- _Aim of the task_
List each line of the data in which the string "expr" appears.

- _Data provided_
---*---

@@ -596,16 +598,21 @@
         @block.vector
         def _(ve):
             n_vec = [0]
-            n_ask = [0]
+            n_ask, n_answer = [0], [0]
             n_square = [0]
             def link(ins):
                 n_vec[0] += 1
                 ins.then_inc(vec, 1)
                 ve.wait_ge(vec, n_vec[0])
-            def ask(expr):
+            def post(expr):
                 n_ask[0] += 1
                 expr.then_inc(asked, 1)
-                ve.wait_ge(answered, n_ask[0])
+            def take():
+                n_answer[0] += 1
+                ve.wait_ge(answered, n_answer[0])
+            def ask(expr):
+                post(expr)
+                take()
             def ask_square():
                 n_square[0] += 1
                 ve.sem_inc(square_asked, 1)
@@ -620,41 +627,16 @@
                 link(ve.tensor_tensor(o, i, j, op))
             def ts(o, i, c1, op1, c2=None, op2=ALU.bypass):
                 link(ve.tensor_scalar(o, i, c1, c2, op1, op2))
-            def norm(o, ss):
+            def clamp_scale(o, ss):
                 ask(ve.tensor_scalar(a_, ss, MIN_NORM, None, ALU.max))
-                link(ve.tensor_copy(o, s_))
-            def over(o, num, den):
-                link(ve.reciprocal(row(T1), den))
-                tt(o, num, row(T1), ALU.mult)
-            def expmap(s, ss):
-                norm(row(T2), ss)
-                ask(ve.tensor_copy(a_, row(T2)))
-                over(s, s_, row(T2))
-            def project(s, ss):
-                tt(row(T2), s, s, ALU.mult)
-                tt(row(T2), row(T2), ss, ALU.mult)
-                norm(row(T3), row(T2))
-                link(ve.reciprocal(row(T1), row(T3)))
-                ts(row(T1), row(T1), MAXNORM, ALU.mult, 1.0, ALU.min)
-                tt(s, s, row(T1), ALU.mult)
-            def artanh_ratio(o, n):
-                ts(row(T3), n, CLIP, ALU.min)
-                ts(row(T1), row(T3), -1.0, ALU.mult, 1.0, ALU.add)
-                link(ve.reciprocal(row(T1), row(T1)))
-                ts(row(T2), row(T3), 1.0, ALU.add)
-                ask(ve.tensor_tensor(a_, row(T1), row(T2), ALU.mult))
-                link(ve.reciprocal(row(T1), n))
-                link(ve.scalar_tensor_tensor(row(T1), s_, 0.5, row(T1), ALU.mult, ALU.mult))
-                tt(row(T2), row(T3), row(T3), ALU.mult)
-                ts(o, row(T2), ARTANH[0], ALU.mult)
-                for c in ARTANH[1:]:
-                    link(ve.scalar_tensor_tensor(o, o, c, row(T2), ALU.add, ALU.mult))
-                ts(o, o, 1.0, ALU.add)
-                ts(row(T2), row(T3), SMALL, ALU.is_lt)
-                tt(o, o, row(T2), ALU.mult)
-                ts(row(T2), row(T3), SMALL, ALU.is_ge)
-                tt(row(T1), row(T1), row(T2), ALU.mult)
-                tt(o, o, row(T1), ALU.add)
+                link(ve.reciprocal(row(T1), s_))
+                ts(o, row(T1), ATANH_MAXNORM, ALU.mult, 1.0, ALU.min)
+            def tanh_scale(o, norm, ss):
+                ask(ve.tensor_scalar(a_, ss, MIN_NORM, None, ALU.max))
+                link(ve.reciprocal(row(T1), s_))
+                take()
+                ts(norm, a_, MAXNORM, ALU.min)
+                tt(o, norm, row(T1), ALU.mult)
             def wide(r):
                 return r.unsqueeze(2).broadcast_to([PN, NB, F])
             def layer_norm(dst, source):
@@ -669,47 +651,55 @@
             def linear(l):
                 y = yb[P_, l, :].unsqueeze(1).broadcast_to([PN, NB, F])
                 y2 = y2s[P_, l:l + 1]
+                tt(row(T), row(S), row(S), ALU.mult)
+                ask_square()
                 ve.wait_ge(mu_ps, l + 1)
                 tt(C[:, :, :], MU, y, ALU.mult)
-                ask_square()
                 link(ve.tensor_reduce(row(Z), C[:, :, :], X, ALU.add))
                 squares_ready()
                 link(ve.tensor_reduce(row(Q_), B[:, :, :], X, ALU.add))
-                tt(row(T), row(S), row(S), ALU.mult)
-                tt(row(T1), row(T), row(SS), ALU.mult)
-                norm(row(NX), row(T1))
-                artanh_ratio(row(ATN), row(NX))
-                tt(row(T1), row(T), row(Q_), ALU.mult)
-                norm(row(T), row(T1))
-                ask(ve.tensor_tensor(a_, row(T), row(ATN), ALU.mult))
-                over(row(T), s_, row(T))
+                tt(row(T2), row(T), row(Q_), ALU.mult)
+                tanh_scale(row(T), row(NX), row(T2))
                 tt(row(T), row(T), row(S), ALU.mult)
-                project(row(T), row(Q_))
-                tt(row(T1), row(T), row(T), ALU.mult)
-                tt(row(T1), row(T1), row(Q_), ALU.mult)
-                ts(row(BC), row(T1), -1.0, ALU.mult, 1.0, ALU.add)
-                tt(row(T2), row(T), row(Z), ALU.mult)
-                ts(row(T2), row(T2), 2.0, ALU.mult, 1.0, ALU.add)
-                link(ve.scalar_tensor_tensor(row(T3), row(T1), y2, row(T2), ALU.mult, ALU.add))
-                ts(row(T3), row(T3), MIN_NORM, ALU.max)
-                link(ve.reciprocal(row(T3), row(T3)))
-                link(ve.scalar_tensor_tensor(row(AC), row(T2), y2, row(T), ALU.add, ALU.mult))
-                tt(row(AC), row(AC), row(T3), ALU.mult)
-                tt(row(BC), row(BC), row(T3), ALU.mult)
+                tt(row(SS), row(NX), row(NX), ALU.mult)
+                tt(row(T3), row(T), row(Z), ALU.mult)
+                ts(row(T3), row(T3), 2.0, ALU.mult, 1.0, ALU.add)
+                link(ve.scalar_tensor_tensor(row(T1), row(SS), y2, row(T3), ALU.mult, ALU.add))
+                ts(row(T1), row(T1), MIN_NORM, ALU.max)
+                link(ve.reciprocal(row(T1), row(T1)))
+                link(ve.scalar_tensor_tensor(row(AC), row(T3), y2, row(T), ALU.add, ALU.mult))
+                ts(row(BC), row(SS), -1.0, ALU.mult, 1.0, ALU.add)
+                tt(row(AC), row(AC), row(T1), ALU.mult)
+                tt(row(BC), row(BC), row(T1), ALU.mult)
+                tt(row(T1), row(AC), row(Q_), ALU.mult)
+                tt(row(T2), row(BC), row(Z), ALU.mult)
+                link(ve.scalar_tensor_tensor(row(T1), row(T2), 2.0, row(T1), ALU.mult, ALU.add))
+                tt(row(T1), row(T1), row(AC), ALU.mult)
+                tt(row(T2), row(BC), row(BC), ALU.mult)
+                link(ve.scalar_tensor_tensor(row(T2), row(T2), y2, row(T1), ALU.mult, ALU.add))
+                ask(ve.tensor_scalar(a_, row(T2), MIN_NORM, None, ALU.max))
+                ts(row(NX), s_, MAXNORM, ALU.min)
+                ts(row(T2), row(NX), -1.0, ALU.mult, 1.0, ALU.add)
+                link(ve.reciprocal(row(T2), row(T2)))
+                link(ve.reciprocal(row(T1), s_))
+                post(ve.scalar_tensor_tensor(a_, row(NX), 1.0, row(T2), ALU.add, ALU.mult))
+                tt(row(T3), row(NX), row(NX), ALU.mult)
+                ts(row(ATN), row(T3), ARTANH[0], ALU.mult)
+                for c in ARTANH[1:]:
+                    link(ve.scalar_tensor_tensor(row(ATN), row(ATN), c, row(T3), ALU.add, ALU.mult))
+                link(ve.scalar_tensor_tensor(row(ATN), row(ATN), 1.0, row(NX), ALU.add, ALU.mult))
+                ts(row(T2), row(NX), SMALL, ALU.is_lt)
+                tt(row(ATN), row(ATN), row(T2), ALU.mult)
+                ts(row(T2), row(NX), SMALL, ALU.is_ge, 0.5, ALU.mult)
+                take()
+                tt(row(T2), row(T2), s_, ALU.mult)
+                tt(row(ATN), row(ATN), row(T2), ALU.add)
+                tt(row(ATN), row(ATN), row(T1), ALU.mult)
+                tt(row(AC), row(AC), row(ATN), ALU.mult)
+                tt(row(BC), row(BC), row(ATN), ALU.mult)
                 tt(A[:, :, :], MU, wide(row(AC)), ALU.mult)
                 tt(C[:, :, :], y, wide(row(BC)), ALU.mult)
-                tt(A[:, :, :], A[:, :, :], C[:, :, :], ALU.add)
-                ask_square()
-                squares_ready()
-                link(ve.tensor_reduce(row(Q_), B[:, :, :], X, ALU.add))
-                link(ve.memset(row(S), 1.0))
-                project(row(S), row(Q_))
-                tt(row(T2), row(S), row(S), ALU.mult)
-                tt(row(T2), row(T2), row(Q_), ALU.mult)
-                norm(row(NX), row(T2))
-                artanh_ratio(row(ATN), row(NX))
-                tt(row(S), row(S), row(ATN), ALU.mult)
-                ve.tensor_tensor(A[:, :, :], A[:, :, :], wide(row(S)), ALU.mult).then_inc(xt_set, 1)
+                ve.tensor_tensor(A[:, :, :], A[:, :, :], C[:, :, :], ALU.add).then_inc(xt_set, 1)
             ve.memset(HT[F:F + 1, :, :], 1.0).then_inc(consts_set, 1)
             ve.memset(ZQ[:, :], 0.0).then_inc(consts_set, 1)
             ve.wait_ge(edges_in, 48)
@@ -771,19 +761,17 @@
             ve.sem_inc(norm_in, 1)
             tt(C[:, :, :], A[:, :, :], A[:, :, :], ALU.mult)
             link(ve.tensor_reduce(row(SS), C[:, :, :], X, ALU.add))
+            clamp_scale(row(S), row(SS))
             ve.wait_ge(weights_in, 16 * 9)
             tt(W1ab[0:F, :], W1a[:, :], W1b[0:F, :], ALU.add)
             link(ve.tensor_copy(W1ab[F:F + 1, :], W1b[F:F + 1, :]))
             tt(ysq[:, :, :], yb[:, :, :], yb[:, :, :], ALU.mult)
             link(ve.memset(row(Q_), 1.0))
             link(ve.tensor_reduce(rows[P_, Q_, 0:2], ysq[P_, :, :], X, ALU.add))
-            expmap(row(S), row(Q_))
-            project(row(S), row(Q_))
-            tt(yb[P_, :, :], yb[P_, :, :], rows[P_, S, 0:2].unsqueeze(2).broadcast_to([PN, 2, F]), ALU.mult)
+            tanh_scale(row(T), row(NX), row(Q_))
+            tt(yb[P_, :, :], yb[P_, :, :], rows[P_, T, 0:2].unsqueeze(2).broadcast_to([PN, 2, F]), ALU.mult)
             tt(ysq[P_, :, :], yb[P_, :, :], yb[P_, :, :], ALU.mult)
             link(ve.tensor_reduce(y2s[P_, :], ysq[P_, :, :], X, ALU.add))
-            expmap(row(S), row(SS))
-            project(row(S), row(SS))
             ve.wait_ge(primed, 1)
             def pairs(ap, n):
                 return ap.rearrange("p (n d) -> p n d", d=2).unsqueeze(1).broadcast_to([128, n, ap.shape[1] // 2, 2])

---*---

- _Solution to this problem_
-            def ask(expr):
+            def post(expr):
                 expr.then_inc(asked, 1)
+            def ask(expr):
+                post(expr)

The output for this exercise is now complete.